CHINA / POLITICS
‘Shortest-serving’ Truss resigns after failed tax-cut plan, showing old Western democracy ‘cannot solve new problems'
Published: Oct 20, 2022 11:41 PM
UK Prime Minister Liz Truss Photo:VCG

UK Prime Minister Liz Truss Photo:VCG



UK Prime Minister Liz Truss resigned Thursday after just 45 days in office following her failed tax-cutting plan, becoming the shortest-serving prime minister in British history, media reported. This dramatic U-turn in her political life could also be seen as a microcosm of failing Western politics, when the Anglo-Saxon pattern cannot lead the world as the long-term practice of Western democracy cannot solve emerging new problems, Chinese experts said. 

Truss said in a short speech outside Downing Street on Thursday that she could not deliver the mandate on which she was elected by the Conservative Party. "I have therefore spoken to His Majesty the King to announce that I am resigning as leader of the Conservative Party," she said. 

Truss also said that she would remain in her post until a successor formally takes over as party leader and is appointed prime minister by King Charles III, BBC reported. 

Bloomberg said Truss quit as UK prime minister after "a brief and chaotic tenure" with a massive package of tax cuts before unwinding most of it in the face of a market rout. Her departure leaves the ruling Conservative Party badly damaged, and her undoing was ultimately due to a lack of political instinct and awareness of economic reality, the media report said. 
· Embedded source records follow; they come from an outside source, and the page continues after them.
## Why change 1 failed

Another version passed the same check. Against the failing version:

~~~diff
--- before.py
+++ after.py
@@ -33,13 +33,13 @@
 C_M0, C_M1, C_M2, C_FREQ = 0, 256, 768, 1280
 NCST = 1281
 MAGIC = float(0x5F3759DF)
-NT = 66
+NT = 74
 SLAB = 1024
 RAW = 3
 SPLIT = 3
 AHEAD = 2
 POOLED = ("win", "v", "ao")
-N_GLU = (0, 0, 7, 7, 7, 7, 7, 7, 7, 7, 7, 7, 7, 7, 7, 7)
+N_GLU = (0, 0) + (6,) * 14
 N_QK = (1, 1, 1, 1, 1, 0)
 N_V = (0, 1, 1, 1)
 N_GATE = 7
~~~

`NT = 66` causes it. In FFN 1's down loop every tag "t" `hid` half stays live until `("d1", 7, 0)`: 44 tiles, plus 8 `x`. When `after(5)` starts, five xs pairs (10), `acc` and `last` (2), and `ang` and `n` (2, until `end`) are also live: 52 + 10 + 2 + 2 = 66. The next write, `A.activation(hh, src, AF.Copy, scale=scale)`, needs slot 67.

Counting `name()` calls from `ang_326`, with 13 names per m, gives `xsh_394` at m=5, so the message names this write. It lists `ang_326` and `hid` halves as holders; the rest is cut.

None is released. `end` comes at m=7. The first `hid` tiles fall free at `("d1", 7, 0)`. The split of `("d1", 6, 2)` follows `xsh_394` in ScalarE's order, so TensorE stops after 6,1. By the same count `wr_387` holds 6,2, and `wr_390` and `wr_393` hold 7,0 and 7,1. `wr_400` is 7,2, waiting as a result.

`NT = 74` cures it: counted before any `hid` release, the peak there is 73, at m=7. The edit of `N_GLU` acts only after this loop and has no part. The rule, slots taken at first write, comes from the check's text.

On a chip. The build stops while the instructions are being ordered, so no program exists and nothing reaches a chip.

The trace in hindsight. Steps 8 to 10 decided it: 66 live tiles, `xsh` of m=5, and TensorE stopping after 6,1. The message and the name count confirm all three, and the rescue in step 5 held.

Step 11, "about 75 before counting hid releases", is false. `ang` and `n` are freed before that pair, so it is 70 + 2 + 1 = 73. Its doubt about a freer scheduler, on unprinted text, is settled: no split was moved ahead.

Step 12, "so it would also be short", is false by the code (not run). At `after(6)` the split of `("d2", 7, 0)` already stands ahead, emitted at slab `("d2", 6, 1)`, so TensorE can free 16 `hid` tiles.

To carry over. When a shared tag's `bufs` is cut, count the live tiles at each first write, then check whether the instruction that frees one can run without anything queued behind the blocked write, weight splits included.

A growing number of lawmakers had called for Truss to resign after weeks of turmoil sparked by her economic plan. When it was unveiled by the government in September, the plan triggered financial turmoil and a political crisis that has seen the replacement of Truss' Treasury chief, multiple policy U-turns and a breakdown of discipline in the governing Conservative Party. 

"Truss' resignation first shows that Britain's institutional problems are serious," Cui Hongjian, director of the Department of European Studies at the China Institute of International Studies, told the Global Times on Thursday. The country's original set of political solutions and its institutions are unable either to support the practical problems that the country is facing or to fix the divisions within the party, Cui said.

Also, Truss herself, and the Tory Party, as a traditional center-right party, have been severely influenced by populism. They wanted to deliberately close the distance between the so-called political elites and ordinary people but can't find a professional solution for this process, he said. 

Truss' downfall started when her former chancellor Kwasi Kwarteng announced his mini-budget a month ago, which prompted weeks of economic turmoil and eventually led to him being sacked on October 14, Sky News said. 

The embattled UK leader later apologized for threatening the UK's economic stability and said she was sorry for "going too far and too fast" as markets tumbled and investors dumped the pound and government bonds. 

"It also shows that the Anglo-Saxon pattern can't lead the world, as those old measures such as tax cuts can't solve new problems," Wang Yiwei, director of the Institute of International Affairs at Renmin University of China, told the Global Times on Thursday. 

The UK is now facing multiple crises including the Ukraine conflict, energy shortages, inflation and depreciation of the pound, some of which are directly related to the US-led decoupling with China, in addition to rising protectionism, Wang said. "The UK government has not found a new growth momentum and those economic woes eventually triggered the bigger political crisis." 

Some media reported that her resignation followed a day of chaos, as the home secretary Suella Braverman also resigned on Wednesday over a security breach involving a government document. Truss also appeared at a stormy session of prime minister's questions in Parliament where she repeated her apology for her disastrous fiscal program. 

While a leadership election will be held within the next week to find Truss' replacement, leading candidates include some key figures from her cabinet, The New York Times said, and some analysts have even speculated that Boris Johnson, who resigned as prime minister in the summer, could make a return.

Britain is known as the founder of Western democracy, and while it should have had rich experience in its practice, it seems that it is helpless in dealing with new problems and a complex environment.

For the British government now, the only possible solution to those problems is constantly replacing "prime ministers," and Truss' resignation could become a tool with which the internal factions of the Tory Party fight each other, Cui noted. 

"It is difficult for any new leader to solve problems in the short term, and whoever succeeds Truss may encounter all kinds of problems, and they may make mistakes as well. These alleged policy mistakes could then become cannon fodder for their political opponents within the party, which, rather than bridging the divide within the party, could intensify political strife," he said. 

In the eyes of some Chinese experts, Truss' dramatic resignation could also be seen as a microcosm of the decline in Western politics, as only replacing leaders without changing the mindset will not solve any problem.